Some of her work people find disturbing because it can be really raw, the artist admits but for this she is unapologetic.

“I am confident artist. I’m someone who is growing to appreciate myself as someone who can express how I feel and express how other people feel, through my work, through conversation.

“I am a surrealist, I like visual poetry. I am sensual person and I depict sensuality in the abstract form because I don’t know if I can visually create it in realistic way. I want to be bring people to that level that see more cause we are sexual beings and whoever is going to try to deny that is going to suffer.”

Pens her thoughts

McNeil says she is a thinker and pens her thoughts, which are encounters with people, situations and conversations, experiences, she says, that are interlinked.

“It (the journal) is more like an art diary,” she said. “ My thoughts accompanying the sketches, and they in turn translate into paintings, poetry and photography.”

These daily encounters translate into subjects for her paintings, which she says she is somebody who is basically transmitting information through her work.

“More of a conduit, maybe,” she said. “I think the majority of the work I do is not really about me, it’s really about other people.

“It’s really about situations that I encounter, about what’s going on in everyday life, not necessarily my life.”

To express freely and to showcase more work, McNeil faces predicaments and challenges that majority younger artists in Jamaica face – that of being accorded right opportunities.

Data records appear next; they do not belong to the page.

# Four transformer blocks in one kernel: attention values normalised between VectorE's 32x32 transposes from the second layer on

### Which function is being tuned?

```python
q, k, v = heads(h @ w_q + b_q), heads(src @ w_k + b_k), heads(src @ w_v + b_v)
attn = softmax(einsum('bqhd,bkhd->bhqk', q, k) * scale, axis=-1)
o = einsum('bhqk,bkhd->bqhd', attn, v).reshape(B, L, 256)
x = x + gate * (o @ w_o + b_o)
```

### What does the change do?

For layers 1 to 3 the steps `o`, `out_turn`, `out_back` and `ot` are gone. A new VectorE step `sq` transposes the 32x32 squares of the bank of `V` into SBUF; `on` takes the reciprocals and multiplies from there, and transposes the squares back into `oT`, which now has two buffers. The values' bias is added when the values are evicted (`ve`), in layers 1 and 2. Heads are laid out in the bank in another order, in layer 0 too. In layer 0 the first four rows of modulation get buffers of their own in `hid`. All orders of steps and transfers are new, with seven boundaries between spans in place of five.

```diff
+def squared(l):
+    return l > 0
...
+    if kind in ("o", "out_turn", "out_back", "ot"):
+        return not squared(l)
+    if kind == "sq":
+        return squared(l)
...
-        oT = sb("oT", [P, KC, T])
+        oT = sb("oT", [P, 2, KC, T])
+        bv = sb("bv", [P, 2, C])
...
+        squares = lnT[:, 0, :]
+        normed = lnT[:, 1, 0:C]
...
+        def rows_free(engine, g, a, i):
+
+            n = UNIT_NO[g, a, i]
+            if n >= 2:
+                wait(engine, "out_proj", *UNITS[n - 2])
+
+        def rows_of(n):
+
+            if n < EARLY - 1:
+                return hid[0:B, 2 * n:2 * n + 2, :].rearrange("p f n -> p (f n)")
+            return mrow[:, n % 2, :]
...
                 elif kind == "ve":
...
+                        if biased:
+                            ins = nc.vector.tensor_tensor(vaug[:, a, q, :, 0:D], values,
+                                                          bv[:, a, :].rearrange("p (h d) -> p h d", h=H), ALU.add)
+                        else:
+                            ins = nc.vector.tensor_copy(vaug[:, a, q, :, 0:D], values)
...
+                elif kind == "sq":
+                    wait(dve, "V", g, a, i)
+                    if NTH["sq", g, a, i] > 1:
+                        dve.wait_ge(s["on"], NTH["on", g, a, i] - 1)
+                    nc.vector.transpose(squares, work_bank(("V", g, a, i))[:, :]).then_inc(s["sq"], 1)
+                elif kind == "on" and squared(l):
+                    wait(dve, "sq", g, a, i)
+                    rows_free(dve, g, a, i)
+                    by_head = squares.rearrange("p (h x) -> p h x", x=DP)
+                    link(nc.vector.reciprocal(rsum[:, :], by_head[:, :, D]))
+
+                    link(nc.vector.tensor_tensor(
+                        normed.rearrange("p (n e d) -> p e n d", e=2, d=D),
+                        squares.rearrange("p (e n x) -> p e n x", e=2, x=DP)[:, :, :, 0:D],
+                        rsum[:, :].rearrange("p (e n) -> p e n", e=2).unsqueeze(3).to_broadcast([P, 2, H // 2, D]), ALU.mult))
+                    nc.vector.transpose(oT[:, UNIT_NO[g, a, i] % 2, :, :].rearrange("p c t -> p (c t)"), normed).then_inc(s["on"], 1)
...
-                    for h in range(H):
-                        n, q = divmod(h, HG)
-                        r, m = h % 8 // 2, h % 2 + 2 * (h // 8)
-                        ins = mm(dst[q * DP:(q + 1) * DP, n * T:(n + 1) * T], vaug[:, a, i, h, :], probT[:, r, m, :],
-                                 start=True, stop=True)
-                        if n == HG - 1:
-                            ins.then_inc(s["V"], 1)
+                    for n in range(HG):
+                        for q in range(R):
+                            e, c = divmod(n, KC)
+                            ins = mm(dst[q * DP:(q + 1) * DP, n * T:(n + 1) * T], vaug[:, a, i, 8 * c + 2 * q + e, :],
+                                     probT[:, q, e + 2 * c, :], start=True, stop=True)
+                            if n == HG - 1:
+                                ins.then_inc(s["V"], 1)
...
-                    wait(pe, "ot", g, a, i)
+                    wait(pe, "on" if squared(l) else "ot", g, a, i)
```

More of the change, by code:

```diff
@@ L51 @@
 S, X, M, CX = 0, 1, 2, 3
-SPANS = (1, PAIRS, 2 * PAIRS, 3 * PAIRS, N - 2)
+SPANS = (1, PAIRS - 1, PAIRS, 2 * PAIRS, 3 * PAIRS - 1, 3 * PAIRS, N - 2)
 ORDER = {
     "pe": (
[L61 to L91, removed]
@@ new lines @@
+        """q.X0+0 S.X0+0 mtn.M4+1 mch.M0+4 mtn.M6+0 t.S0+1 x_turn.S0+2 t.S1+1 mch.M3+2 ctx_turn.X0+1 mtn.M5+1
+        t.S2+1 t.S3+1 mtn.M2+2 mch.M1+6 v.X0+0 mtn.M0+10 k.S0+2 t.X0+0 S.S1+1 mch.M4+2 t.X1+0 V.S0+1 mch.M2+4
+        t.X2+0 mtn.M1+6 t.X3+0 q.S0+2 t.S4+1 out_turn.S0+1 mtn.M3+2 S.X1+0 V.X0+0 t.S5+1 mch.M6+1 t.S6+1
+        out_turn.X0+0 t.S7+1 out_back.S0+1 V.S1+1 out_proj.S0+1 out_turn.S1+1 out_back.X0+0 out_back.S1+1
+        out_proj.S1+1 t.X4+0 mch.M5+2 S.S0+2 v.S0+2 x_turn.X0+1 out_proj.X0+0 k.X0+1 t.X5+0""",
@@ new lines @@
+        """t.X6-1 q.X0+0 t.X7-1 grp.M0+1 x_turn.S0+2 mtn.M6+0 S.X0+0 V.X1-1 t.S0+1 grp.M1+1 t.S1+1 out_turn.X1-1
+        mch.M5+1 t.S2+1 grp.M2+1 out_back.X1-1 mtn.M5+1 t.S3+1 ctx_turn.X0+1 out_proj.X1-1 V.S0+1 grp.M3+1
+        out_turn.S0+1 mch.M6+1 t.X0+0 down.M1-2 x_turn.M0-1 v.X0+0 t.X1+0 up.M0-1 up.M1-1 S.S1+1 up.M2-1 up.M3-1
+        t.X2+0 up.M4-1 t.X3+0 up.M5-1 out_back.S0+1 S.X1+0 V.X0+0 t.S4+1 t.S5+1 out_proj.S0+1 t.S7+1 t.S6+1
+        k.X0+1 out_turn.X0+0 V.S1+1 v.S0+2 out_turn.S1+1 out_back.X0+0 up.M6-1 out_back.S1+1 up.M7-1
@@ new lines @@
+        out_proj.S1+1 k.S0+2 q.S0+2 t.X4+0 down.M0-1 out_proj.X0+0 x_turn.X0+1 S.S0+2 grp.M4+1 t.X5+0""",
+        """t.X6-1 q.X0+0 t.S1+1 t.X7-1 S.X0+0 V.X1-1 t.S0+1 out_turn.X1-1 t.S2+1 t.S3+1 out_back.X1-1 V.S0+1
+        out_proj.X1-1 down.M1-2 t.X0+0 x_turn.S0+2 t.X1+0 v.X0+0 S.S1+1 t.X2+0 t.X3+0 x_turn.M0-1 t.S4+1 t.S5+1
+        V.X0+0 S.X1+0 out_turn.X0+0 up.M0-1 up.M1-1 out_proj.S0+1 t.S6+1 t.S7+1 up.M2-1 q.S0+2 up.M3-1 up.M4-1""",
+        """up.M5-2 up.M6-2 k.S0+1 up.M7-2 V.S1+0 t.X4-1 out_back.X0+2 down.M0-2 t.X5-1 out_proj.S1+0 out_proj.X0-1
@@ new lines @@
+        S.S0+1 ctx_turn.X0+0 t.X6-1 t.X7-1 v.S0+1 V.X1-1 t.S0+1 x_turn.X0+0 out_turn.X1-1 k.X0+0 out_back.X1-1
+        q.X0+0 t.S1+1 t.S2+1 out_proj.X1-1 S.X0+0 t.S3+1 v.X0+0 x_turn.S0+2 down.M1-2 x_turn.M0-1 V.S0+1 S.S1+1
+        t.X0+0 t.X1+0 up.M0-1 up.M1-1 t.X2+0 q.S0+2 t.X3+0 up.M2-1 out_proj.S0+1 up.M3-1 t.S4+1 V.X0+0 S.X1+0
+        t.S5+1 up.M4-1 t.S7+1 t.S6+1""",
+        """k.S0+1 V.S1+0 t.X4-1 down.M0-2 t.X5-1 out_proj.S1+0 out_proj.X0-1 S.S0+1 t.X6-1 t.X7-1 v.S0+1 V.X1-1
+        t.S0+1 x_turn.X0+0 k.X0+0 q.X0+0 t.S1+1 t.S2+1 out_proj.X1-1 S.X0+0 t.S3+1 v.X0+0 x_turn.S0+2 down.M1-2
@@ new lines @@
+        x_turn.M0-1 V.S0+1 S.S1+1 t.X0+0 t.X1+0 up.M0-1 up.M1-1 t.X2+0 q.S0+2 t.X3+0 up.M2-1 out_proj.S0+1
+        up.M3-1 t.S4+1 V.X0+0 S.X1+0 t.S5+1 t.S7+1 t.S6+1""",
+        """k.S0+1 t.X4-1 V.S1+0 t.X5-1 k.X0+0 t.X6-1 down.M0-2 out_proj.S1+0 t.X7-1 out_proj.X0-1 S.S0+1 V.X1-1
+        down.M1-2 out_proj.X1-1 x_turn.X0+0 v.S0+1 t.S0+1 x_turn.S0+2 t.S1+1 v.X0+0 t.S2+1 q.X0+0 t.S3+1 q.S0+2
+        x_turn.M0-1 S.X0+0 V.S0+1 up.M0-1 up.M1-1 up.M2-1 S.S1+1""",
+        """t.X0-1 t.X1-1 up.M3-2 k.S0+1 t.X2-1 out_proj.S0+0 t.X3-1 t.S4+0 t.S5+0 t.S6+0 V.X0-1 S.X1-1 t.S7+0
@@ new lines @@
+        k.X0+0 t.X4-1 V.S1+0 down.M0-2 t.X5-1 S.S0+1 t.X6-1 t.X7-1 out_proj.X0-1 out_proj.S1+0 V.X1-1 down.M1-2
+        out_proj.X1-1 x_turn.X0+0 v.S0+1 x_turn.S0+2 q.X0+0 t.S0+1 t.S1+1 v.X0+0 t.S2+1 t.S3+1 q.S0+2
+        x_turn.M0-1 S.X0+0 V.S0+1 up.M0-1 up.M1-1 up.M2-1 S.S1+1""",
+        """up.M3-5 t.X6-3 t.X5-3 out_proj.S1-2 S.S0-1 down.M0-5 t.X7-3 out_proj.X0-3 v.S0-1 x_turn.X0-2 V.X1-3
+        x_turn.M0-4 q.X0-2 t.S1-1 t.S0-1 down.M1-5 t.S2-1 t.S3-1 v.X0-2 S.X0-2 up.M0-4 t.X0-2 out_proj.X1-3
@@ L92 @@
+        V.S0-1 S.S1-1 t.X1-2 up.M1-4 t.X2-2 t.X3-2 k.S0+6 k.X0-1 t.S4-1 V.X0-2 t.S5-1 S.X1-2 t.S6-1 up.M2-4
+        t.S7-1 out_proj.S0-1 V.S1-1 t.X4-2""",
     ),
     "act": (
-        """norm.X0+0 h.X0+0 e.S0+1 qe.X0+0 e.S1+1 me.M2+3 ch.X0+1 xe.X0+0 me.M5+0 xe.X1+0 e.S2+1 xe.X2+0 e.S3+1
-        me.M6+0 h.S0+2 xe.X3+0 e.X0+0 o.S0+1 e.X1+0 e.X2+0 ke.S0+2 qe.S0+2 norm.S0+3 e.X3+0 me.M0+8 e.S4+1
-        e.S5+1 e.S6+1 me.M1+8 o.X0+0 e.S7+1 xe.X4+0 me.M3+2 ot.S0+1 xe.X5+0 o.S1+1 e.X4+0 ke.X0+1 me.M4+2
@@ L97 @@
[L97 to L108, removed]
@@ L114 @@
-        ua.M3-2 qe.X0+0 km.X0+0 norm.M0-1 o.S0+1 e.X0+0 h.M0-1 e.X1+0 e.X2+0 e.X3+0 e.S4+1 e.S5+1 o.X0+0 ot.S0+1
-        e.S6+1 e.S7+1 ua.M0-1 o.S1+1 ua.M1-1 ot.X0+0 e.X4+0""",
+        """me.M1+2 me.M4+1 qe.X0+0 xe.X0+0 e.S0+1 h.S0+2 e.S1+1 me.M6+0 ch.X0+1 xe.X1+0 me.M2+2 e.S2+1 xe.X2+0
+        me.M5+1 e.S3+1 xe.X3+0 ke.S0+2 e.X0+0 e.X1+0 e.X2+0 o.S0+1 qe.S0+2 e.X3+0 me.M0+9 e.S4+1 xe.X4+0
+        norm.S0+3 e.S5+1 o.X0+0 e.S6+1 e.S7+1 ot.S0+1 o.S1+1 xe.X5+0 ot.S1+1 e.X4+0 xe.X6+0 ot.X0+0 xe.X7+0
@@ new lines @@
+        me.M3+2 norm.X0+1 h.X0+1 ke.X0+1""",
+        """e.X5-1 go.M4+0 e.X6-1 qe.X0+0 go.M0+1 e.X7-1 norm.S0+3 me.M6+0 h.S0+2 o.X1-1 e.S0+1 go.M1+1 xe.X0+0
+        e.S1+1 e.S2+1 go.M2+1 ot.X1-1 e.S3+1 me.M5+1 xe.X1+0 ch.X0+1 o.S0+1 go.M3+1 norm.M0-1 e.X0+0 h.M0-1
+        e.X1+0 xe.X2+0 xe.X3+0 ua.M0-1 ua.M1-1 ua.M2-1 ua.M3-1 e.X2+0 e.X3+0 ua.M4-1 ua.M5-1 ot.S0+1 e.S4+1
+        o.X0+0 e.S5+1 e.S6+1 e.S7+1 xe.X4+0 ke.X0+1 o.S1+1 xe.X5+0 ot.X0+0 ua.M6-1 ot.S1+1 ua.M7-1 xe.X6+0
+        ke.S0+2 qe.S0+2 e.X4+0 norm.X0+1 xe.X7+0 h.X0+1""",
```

Across Jamaica, she said, young, talented artists are being overlooked by those who still hang on to the works of the old masters, never allowing themselves to even entertain the thought of viewing, much less buying contemporary works.

But McNeil blames as well, those people who managing the business of art.

“I don’t think it is art so much, I think it is the people who are showcasing the art,” she said. “There so many pop up shops and artists, they need an outlet but at the time I’m not sure the majority of the people who are proving this outlet actually understand what it is that artists need.

“Because really and truly if you are an artist and you don’t have a name even if your work is good it is very difficult for somebody to say come and say let’s take a chance on you. You have a lot of talented upcoming artists in Jamaica, young artists and people are still stuck on back in the day stuff,” she said.

Come together

She has a solution for shattering this mindset, which she says, is more of branding, than art appreciation, hung up on the name than the work itself.

“I think artists, the younger generation need to come together and just wow people and the movement have started. It’s slow but it has started and I like the progress so far.”

These days mom Gertrude McNeil is a little more comforted that her only daughter is getting there and her three brothers are happy too.

Her father, Verol McNeil was the single greatest influence on her career choice, but is not around any more but his influence is ever present.

“My dad was a principal, mom was a teacher but dad was a maths teacher very good one at that but we was creative, He had to make a choice when he was going to school and it was clashing with being an educator, so he gave up art. But the creativity comes from that side of the family.”

That says a lot for a little girl from Westmoreland, who could be seen almost always clutching a sketch pad during her time at Mannings High School, even when she didn’t have art class – she has come a long way, and there is still a long path to tread.